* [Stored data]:
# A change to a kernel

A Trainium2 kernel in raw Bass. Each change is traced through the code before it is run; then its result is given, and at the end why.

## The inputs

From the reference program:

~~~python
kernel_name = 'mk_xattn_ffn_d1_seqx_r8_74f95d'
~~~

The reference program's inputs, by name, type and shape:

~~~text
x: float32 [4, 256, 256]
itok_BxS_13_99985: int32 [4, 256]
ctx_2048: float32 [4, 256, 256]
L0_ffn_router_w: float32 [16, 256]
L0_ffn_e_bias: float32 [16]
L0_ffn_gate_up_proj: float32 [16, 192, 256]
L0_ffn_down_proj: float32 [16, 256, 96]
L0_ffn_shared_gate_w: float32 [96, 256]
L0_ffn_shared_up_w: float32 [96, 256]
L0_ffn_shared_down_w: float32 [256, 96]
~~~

* [THE PROBLEM]: The answer is every line in the data where the word "inputs" appears.

* [EXERCISE SOLUTION]:
## The inputs
The reference program's inputs, by name, type and shape:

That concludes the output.